*TASK BRIEF*
Copy out, from the data, each line containing the string "rstd".

*EXTRACTED ENTRIES*
—————
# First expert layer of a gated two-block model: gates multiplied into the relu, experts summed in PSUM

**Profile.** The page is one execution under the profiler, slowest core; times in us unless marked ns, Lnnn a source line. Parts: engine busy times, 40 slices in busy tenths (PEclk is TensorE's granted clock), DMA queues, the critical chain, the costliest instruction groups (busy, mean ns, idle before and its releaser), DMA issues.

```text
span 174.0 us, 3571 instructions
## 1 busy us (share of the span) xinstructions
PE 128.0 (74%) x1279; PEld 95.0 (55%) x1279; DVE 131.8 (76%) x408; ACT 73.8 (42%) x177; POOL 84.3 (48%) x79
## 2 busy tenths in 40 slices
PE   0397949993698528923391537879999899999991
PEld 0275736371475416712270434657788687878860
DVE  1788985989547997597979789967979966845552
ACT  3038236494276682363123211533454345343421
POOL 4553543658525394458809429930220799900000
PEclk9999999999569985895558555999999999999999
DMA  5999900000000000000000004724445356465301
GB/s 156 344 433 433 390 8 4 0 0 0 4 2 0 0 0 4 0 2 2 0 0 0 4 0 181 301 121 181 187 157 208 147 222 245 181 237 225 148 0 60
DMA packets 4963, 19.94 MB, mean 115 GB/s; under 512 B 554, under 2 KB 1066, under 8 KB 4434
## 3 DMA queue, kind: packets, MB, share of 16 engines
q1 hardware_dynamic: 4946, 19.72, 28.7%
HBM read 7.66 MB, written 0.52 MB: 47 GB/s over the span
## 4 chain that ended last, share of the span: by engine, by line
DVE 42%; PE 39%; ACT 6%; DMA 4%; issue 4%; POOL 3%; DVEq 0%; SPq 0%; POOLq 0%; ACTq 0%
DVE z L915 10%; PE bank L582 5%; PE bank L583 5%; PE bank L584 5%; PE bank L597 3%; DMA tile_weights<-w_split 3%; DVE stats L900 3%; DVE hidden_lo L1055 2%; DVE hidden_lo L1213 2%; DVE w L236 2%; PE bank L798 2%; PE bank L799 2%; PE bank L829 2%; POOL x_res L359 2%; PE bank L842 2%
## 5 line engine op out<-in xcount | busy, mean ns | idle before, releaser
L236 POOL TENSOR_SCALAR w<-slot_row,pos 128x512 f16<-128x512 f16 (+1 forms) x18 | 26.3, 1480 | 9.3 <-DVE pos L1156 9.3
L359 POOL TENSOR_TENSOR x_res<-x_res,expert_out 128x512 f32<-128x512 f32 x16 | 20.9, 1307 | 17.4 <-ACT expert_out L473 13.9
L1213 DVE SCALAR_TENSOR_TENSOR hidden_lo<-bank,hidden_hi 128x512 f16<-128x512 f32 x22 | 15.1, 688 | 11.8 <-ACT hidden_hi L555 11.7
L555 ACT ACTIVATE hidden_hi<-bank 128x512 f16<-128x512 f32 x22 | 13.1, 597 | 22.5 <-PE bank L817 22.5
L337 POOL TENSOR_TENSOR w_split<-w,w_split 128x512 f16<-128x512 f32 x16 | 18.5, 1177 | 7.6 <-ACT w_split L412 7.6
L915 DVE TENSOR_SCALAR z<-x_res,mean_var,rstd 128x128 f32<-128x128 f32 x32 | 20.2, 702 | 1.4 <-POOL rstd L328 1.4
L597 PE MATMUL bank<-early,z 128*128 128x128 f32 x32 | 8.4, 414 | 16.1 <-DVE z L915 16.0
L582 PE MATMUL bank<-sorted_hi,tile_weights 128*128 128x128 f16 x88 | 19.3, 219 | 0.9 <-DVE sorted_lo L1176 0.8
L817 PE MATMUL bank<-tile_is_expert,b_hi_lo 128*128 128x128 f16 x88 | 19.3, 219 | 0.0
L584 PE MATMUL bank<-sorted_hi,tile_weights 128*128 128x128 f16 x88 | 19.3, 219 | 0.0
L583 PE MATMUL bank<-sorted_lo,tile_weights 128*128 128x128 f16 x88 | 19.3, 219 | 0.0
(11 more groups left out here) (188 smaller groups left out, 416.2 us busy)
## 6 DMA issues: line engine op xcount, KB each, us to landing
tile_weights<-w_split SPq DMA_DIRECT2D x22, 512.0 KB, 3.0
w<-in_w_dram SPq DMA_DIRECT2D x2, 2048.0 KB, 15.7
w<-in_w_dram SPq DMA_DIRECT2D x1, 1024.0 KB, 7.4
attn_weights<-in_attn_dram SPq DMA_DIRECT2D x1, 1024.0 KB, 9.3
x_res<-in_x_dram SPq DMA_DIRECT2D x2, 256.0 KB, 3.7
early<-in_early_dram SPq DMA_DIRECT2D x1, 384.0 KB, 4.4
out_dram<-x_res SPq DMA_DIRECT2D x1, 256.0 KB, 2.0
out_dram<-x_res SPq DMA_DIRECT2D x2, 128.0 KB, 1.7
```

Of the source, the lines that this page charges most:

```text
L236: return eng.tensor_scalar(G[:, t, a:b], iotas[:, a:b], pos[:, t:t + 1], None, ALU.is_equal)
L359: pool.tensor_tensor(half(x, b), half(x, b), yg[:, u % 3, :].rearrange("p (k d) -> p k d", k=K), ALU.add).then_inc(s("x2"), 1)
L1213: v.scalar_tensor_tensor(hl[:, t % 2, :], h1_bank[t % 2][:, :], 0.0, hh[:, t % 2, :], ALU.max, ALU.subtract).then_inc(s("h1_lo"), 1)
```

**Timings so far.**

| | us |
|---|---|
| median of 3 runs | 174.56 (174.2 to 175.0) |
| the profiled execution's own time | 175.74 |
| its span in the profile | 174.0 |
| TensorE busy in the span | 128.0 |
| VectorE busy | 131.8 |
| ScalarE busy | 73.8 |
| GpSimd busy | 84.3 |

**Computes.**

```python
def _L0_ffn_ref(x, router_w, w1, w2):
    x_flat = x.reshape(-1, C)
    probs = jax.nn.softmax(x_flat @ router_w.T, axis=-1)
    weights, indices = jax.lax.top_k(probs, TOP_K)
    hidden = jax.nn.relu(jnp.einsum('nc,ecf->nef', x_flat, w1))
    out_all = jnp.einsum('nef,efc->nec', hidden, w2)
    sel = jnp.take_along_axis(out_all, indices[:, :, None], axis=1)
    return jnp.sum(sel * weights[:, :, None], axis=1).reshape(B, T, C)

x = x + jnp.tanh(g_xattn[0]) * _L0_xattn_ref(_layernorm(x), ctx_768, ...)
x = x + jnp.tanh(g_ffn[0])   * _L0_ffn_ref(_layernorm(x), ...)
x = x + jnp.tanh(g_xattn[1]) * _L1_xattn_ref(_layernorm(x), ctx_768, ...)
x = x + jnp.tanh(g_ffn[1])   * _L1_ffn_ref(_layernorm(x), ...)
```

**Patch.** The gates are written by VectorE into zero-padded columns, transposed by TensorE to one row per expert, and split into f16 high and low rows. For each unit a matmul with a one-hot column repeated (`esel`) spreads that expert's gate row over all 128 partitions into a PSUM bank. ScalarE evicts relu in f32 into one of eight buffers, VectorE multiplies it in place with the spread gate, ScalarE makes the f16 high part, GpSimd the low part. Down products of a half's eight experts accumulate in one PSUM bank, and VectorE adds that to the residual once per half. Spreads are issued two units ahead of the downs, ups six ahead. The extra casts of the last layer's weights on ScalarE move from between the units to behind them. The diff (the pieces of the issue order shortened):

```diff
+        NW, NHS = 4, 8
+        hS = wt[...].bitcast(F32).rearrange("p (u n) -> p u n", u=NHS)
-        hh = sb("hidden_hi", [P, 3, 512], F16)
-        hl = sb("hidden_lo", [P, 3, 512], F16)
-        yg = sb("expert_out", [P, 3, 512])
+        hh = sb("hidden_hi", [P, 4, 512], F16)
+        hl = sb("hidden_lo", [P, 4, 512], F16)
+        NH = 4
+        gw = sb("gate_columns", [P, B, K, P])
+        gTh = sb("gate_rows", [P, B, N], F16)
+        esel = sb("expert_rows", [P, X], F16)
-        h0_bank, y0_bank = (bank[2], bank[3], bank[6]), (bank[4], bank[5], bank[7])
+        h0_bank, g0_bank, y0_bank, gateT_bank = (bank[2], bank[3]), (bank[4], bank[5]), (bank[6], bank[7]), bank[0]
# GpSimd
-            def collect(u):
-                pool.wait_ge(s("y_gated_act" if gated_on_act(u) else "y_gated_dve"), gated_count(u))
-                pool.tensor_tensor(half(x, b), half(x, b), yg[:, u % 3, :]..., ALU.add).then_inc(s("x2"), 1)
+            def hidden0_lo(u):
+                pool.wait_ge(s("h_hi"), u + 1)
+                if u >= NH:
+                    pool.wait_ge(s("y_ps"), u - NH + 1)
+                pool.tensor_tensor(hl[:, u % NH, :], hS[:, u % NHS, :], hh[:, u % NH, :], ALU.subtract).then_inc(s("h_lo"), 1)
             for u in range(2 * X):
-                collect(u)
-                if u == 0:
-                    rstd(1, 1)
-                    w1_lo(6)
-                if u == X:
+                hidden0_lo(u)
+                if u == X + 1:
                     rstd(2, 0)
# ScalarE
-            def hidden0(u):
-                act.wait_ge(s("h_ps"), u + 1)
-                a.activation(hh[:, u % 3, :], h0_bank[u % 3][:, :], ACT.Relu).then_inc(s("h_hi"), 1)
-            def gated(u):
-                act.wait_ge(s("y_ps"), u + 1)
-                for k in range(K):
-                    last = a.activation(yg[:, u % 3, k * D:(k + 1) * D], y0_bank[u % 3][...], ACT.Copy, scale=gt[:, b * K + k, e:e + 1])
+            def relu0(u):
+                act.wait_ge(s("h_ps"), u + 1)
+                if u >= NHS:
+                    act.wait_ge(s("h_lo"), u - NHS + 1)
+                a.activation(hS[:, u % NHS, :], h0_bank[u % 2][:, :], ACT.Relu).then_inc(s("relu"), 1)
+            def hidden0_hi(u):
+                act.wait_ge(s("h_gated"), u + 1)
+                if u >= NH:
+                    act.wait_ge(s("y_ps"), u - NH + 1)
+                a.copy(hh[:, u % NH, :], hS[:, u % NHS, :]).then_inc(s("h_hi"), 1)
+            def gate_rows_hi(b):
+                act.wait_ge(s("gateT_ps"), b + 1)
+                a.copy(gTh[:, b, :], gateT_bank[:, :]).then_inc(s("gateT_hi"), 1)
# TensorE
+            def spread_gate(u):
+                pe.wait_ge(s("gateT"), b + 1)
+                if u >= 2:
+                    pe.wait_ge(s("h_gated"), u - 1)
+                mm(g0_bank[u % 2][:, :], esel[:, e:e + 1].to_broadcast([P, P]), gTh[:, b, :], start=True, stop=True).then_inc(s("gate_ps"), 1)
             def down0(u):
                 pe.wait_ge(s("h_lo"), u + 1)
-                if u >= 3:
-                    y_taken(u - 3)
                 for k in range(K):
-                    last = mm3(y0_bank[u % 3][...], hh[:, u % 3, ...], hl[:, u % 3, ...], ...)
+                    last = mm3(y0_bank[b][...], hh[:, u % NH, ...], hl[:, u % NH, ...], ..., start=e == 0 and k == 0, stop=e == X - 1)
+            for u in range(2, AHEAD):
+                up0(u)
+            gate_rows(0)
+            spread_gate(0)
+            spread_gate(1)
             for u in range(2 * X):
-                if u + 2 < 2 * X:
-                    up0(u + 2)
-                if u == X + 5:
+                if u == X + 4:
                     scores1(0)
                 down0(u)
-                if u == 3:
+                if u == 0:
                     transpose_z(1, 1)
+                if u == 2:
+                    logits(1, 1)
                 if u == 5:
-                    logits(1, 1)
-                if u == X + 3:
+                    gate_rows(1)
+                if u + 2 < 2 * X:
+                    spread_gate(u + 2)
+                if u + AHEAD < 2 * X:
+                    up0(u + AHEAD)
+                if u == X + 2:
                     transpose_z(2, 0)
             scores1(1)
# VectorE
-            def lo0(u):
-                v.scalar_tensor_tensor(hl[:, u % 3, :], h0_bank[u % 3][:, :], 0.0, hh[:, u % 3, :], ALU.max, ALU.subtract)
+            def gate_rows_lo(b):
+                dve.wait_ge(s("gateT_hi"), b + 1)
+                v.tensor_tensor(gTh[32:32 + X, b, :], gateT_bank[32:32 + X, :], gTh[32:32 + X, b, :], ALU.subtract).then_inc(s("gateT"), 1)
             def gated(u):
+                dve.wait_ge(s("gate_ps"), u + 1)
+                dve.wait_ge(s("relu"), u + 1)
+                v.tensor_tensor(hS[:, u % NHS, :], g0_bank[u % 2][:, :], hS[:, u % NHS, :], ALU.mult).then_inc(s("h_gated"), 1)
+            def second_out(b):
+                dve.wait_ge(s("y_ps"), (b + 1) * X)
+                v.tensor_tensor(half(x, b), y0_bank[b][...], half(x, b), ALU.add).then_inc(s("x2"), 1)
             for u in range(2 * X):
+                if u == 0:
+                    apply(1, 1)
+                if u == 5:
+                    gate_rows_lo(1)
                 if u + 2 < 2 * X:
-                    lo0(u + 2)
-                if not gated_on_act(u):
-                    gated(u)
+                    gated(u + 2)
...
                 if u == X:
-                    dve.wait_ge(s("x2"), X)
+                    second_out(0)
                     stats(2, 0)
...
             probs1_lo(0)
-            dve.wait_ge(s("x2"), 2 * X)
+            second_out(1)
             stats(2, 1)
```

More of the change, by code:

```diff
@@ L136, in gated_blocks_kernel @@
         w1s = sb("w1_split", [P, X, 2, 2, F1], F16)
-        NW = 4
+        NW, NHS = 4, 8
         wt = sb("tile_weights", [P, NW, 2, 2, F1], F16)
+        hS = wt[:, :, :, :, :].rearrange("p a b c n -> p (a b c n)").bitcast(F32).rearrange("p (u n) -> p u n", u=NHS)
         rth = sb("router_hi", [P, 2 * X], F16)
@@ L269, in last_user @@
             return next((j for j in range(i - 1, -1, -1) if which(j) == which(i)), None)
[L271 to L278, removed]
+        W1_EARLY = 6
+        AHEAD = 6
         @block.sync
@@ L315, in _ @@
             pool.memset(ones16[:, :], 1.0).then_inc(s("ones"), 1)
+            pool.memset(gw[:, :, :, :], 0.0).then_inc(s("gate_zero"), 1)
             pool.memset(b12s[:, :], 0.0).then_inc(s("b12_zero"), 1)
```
—————
*REPLY TO THE TASK*
L915 DVE TENSOR_SCALAR z<-x_res,mean_var,rstd 128x128 f32<-128x128 f32 x32 | 20.2, 702 | 1.4 <-POOL rstd L328 1.4
-                    rstd(1, 1)
                     rstd(2, 0)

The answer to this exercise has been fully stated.